Pamiętam jeszcze jak recenzowałam The Surge 2, nie znając w zasadzie w ogóle części pierwszej. Nie
powiem, produkcja okazała się dla mnie niemałym wyzwaniem, bowiem należało się tu uczyć
pojedynków z niemal każdym przeciwnikiem. Setting w klimacie science-fiction mocno odbiega od
realiów fantasty cechujących większość soulslike’ów.

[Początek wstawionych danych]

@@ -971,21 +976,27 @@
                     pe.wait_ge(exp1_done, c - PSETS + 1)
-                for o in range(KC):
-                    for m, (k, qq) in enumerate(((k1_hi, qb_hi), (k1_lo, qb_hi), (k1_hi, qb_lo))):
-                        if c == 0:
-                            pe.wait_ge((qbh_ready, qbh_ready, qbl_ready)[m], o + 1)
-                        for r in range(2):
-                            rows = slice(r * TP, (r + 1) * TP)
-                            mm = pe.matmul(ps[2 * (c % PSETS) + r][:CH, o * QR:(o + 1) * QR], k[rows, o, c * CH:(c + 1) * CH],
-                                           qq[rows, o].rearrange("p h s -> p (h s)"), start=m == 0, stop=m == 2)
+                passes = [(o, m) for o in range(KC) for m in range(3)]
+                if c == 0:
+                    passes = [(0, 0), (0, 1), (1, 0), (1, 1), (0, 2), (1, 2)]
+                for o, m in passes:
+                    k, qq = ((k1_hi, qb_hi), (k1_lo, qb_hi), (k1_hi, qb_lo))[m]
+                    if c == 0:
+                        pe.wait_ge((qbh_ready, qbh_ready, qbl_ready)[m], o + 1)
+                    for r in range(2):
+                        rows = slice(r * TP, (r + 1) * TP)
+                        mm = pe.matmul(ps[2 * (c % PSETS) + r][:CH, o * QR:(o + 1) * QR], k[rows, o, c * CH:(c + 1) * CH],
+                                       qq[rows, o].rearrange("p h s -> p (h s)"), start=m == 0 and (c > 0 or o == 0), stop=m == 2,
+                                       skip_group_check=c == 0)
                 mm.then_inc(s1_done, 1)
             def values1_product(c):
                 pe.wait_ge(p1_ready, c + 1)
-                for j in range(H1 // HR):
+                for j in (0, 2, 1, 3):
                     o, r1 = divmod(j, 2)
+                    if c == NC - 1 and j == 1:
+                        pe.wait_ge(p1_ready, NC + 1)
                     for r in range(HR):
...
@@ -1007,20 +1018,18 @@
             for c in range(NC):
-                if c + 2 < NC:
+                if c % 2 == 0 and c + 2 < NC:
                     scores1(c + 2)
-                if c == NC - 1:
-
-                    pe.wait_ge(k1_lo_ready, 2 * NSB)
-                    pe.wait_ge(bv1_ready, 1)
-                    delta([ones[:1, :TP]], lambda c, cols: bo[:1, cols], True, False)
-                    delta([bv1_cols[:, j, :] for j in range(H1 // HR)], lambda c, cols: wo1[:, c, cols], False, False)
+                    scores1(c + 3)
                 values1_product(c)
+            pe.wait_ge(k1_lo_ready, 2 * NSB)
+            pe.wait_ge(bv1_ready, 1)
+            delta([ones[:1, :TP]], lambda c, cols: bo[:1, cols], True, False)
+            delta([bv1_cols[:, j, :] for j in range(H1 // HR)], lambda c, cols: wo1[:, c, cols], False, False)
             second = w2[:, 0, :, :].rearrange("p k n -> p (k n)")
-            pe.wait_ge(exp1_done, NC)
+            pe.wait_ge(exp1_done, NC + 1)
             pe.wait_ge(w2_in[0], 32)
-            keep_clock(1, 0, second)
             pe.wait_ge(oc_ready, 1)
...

Dzieło studia Deck 13 to TPP pozwalający przemierzać rozległe lokacje i eksterminować oponentów
za pomocą broni białej, wspieranej przez futurystycznego drona bojowego. Kluczowe jest taktyczne
podejście, obserwowanie zachowań wrogów i kontrowanie ataków. Ciekawostkę stanowi system
celowania w określone części ciała przeciwników, aby pozyskiwać z nich po walce cenne elementy.
Demon’s Souls

Jeżeli macie możliwość zabawy na PlayStation 5, koniecznie sięgnijcie po Demon’s Souls, czyli grę
stanowiącą remake produkcji będącej protoplastą całej serii Dark Souls. Wersję od Bluepoint Games
stworzona stworzono z myślą o konsolach nowej generacji, co znajduje odzwierciedlenie w pięknej
oprawie graficznej.


W tym RPG akcji odwiedzicie ponurą krainę w królestwie Boletaria, gdzie demony pożarły dusze
zamieszkujących ją ludzi. Zadaniem gracza jest powstrzymanie monstrów przed rozprzestrzenieniem
się na resztę regionów świata. Do wyboru graczy oddano dziesięć unikalnych klas postaci o
unikalnych zdolnościach. Demon Souls jest piekielnie trudną produkcją – gdy postać kierowana przez
gracza zginie, pomniejsi wrogowie odżywają. Gdy zginie drugi raz, nie odzyska niewykorzystanych
dusz.
Trylogia Dark Souls

Na koniec propozycje najbardziej oczywiste i z pewnością najtańsze. Dark Souls z 2011 roku, Dark
Souls II z 2014 roku i Dark Souls III z 2016 roku da się kupić za bezcen, co jest ich niezaprzeczalnym
atutem na tle pozostałych gier z tego zestawienia. Jasne, wspominane tu Soulsy nieco zestarzały się
od strony graficznej, ale wciąż są niemal tak samo świeże od strony mechanicznej.


Nie ma tu może finezji i dopracowania detali znanych z Elden Ringa, ale hej! Klasyki wypada znać. Co
najważniejsze: nadal rzucają przed grającymi tak samo duże wyzwanie, jak lata temu w momencie debiutu.